Naquele local permaneceram por bastante tempo alguns dos aviadores, em
especial Paul Vachet, que deixou boas lembranças entre os moradores. A “Latécoère”,
cuja sede ficava em Toulouse, foi sucedia pela “Aéropostale” e esta, por sua
vez, deu lugar à “Air France.”
Com criteriosa busca de elementos informativos, o Autor aborda a questão da
presença de Saint-Exupéry em terras catarinenses. Segundo vagos comentários,
disseminados pela vox populi e depois ampliados pela imprensa, ele seria um
assíduo frequentador do aeródromo do Campeche, onde teria feito amizade com
uma pessoa do local, em cuja companhia se dedicava à preparação de peixadas.

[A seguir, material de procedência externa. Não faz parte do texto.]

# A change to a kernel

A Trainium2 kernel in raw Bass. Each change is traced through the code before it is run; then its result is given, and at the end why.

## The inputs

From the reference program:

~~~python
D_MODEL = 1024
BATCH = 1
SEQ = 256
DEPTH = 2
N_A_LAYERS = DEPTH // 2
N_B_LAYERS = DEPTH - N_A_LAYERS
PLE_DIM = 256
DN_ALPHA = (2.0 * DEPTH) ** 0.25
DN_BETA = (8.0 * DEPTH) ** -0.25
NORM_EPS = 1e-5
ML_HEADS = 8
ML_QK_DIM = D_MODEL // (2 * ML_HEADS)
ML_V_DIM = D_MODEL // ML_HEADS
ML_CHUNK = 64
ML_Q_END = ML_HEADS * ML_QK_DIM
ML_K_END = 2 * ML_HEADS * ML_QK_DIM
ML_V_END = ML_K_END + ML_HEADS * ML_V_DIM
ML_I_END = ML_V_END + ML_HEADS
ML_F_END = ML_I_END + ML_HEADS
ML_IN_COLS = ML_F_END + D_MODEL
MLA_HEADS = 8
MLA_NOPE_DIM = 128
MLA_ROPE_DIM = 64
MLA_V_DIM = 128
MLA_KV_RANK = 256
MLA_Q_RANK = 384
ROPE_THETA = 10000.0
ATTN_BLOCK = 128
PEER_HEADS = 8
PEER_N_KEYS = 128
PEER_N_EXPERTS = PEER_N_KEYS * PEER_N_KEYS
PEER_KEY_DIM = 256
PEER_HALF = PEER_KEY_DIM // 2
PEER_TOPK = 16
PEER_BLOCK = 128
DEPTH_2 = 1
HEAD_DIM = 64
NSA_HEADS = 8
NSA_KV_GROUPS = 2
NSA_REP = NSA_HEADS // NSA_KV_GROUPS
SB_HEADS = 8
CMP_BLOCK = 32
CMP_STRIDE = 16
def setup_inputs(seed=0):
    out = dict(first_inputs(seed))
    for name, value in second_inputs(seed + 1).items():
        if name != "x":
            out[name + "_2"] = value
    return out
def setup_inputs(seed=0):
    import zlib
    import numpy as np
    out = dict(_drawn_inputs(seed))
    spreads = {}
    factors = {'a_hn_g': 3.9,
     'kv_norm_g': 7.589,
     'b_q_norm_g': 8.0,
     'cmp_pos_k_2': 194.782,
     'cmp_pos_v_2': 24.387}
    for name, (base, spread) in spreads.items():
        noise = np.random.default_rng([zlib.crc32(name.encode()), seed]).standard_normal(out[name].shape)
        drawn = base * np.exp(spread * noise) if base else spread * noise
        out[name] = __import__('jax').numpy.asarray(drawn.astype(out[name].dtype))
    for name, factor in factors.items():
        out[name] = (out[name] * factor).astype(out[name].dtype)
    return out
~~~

Isso, no entanto, não passaria de lenda, desmentida pela verdade histórica,
como demonstrou com robusta argumentação, não faltando, inclusive, comparações
entre as datas de certos fatos fundamentais e a real presença do
piloto-escritor em outros lugares. A versão de que ele seria o mesmo Zé Peri
ou Perri, corruptela de seu nome, sustentada até mesmo em livro, não encontra
apoio nos fatos como demonstrou o Autor ao examinar em detalhe todas as
circunstâncias que envolvem a questão. “O piloto nunca operou na Linha
Rio-Buenos Aires como querem alguns acreditar – conclui ele. – E nas únicas
ocasiões em que pousou em Pelotas, e muito provavelmente em Florianópolis,
tratava-se de rápidas escalas técnicas, tendo como radionavegador Jean
Macaigne” (p. 104). Tudo não passaria do fenômeno classificado como invenção
das tradições, como o definia Eric Hobsbawn, ou seja, uma reinvenção da
memória do pescador envolvido no caso e que seria o suposto amigo e
interlocutor do piloto.
Muitos outros aspectos da epopeia são abordados no livro. As perigosas
travessias do Atlântico e da Cordilheira dos Andes, a extensão das linhas até
Natal e os países do sul, as vitórias e as derrotas, inclusive as tragédias em
que pereceram muitos desses valentes que afrontavam as distâncias, as
tempestades e a escuridão impenetrável das noites porque a linha não podia
parar. Há também muitos elementos biográficos de diversos participantes,
inclusive de Saint-Exupéry e seu trágico desaparecimento. “Em 31 de julho de
1944, o piloto de um Lockheed Lightning P-38 não volta de uma missão que faria
sobre a França ainda ocupada: era o capitão Saint-Ex. Saíra de sua base na
Córsega para sumir no Mar Mediterrâneo. Desaparecia, aos 44 anos, da mesma
forma misteriosa que seus amigos Mermoz, Guillaumet e Reine” – escreve o Autor
(p. 96). Deixou uma admirável obra literária e um exemplo de bravura e
dedicação.
Morria o herói. Nascia o mito.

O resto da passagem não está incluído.